Vierde Lateraans Concilie: Wij geloven vast en belijden oprecht, dat er maar één, ware, eeuwige, onmetelijk, onveranderlijke, onbegrijpelijke, almachtige en onuitsprekelijke God is: Vader, Zoon, en Heilige Geest, weliswaar drie Personen, maar één in wezen, substantie of geheel van enkelvoudige natuur. De Vader is uit geen enkele, de Zoon alleen uit de Vader, en de Heilige Geest op gelijke wijze uit beiden, zonder begin, altijd en zonder einde. De Vader brengt voort (generans), de Zoon wordt geboren (nascens) en de Heilige Geest komt voort (procedens), wezensgelijk (consubstantiales), gelijk (coaequales), gelijk almachtig (coomnipotentes) en gelijk eeuwig (coaeterni): één begin van alles:
Schepper van al het zichtbare en onzichtbare, van het geestelijke en het lichamelijke, die in Zijn almachtige kracht, meteen vanaf het begin van de tijd, uit het niets, op gelijke wijze (simul) beide scheppingen, de geestelijke en de lichamelijke, heeft geschapen, te weten die van de engelen en van de wereld en daarna de menselijke die zowel in zekere zin uit geest als uit lichaam bestaan. De duivel en de andere demonen namelijk zijn - naar hun natuur - door God goed geschapen, maar zij zijn zelf door zichzelf kwaad geworden. De mens heeft echter gezondigd door ingeving van de duivel. Deze heilige Drievuldigheid, naar hun gemeenschappelijk wezen ondeelbaar en naar de eigenheid van de Personen onderscheiden heeft als eerste aan het mensengeslacht door Mozes, de heilige profeten en hun andere dienaren, de heilsleer meegedeeld, volgens een zeer weloverwogen tijdsplan.
Als we het dus hebben over het plan van God over zijn Voorzienigheid. In zijn Voorzienigheid schiep Hij eerst de engelen om de orde van het universum te helpen wat we de kosmos noemen en om ook de mens te helpen die aan het hoofd van deze schepping zal staan. En we hebben allen Beschermengelen. Louisa Picaretta had het over Adam en Eva, maar als ze het over Adam heeft, zei ze in dat elke gave aan hem werd gegeven om door te geven aan de volgende generaties en als Adam niet verloren was door de erfzonde, als hij de staat van genade niet had verloren, was hij in staat van genade om te bewijzen dat God daar bij Hem was.
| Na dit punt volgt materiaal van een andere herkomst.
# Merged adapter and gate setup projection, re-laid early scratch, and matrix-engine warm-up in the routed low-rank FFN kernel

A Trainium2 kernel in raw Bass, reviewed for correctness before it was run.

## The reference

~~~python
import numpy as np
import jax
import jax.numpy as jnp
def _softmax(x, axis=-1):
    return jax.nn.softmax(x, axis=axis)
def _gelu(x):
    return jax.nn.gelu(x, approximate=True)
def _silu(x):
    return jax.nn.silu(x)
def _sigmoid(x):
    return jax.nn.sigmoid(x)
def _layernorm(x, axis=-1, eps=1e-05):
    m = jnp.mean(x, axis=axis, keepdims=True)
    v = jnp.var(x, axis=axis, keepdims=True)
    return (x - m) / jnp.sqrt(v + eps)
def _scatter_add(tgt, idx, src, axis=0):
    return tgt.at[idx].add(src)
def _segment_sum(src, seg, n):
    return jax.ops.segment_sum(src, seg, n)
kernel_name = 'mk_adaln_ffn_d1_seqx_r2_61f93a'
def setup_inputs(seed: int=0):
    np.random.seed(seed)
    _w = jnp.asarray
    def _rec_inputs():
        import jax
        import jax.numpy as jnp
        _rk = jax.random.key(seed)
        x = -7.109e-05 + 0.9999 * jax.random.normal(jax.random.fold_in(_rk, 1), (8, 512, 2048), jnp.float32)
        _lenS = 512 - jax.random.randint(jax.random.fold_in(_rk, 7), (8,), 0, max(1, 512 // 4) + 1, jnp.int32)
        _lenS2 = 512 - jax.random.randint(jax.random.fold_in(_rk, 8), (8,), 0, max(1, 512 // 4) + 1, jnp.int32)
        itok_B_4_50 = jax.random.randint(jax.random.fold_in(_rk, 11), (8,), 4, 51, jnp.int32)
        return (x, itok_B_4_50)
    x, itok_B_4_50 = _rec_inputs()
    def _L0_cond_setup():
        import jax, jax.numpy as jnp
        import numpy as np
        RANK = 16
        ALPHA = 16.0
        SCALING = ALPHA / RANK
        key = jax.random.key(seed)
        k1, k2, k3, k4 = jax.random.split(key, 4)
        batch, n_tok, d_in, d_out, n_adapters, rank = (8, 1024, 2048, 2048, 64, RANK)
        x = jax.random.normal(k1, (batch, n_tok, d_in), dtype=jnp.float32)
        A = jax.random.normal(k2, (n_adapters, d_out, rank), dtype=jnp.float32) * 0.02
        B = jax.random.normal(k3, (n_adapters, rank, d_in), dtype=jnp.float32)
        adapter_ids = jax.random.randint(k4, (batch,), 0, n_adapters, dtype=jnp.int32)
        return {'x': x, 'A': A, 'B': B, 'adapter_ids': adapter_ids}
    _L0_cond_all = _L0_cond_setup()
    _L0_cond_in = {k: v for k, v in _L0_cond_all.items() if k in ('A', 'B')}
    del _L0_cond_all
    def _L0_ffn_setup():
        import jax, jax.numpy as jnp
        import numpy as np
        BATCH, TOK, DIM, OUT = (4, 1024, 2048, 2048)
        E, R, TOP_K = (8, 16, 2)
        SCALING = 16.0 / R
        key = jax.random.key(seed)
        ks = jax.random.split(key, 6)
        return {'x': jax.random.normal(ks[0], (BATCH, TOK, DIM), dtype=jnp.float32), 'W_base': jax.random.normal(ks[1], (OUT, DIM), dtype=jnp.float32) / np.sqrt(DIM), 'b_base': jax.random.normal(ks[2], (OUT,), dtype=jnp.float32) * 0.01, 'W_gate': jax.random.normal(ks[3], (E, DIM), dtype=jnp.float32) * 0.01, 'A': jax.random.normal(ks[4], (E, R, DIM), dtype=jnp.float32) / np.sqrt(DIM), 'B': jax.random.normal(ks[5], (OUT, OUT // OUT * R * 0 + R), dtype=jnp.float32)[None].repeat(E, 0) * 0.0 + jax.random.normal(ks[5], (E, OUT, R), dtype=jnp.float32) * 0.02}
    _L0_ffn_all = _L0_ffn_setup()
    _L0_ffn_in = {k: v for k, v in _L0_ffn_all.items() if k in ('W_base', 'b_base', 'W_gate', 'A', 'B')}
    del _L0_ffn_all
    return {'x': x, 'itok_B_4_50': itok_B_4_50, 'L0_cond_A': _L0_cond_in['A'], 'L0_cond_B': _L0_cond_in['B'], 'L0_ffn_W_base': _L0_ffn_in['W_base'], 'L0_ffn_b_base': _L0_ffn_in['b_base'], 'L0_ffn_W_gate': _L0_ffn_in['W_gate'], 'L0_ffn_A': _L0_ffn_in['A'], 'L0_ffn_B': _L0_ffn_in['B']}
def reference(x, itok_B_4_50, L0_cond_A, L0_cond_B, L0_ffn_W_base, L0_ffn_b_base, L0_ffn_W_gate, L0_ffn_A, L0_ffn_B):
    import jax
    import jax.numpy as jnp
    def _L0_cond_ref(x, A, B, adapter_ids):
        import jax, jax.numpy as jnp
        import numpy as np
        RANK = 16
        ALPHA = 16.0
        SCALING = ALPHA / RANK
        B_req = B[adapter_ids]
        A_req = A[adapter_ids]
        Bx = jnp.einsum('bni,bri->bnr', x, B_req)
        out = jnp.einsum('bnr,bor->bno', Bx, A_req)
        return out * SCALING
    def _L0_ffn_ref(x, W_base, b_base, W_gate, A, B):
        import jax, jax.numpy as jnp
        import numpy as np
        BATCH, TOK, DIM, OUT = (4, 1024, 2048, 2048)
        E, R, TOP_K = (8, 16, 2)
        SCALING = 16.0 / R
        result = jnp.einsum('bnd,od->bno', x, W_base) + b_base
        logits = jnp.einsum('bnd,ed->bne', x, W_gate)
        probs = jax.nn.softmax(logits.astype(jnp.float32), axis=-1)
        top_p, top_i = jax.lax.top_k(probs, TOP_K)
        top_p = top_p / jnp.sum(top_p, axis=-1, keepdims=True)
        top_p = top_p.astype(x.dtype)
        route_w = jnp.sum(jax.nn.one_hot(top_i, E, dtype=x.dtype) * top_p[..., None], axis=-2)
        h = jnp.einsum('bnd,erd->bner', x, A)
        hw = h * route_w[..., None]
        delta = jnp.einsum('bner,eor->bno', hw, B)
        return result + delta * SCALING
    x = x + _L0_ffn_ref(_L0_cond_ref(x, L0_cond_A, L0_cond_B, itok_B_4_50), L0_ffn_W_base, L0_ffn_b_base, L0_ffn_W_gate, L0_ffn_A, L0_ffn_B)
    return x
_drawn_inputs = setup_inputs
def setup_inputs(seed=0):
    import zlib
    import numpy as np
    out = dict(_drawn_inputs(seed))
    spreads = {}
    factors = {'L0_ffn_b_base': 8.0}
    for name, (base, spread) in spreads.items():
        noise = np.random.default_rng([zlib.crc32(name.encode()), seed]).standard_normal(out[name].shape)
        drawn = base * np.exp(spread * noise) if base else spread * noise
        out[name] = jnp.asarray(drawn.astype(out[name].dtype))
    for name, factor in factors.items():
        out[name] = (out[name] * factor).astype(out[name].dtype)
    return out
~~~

Engelen en mensen waren allen verenigd in één plan om te zijn, zie je, zo groot en vanwege zijn erfzonde verloor hij de Bovennatuurlijke gaven zoals onsterfelijkheid, die Adam en Eva bezaten vóór de val van de mens in de erfzonde, en het vermogen om te vliegen dat engelen zouden hebben. In de vroege moderne tijd werd de term door wetenschappers gebruikt om te verwijzen naar abnormaliteiten en vreemde verschijnselen van verschillende aard die leken af te wijken van de normen van de natuur.
Als we het hebben over het universum, zei de H. Paulus is dit voor de verheerlijking van de kinderen van God, ja, omdat de schepping is gemaakt voor de mensheid. Vanwege de erfzonde leed de Schepping, maar nu met de gedoopte mensen komen die terug naar het oorspronkelijke denken van God de Vader de Zoon en de Heilige Geest, de hele Kerk. De hele schepping streeft naar de verheerlijking van de Schepper, Gods glorie. En dat is ook voor ons mensen, we zijn meer dan een bloem. Jezus heeft ons gezegd niet bang te zijn voor morgen en om te kijken naar de vogels en dat korenbloemen mooier gekleed zijn dat Salomo in al zijn pracht. Jezus heeft het over Gods Voorzienigheid, Gods plan. En dat betekent dat de eeuwige liefde van God over alles zal heersen en terug zal keren naar Hem en de schoonheid van de Schepping.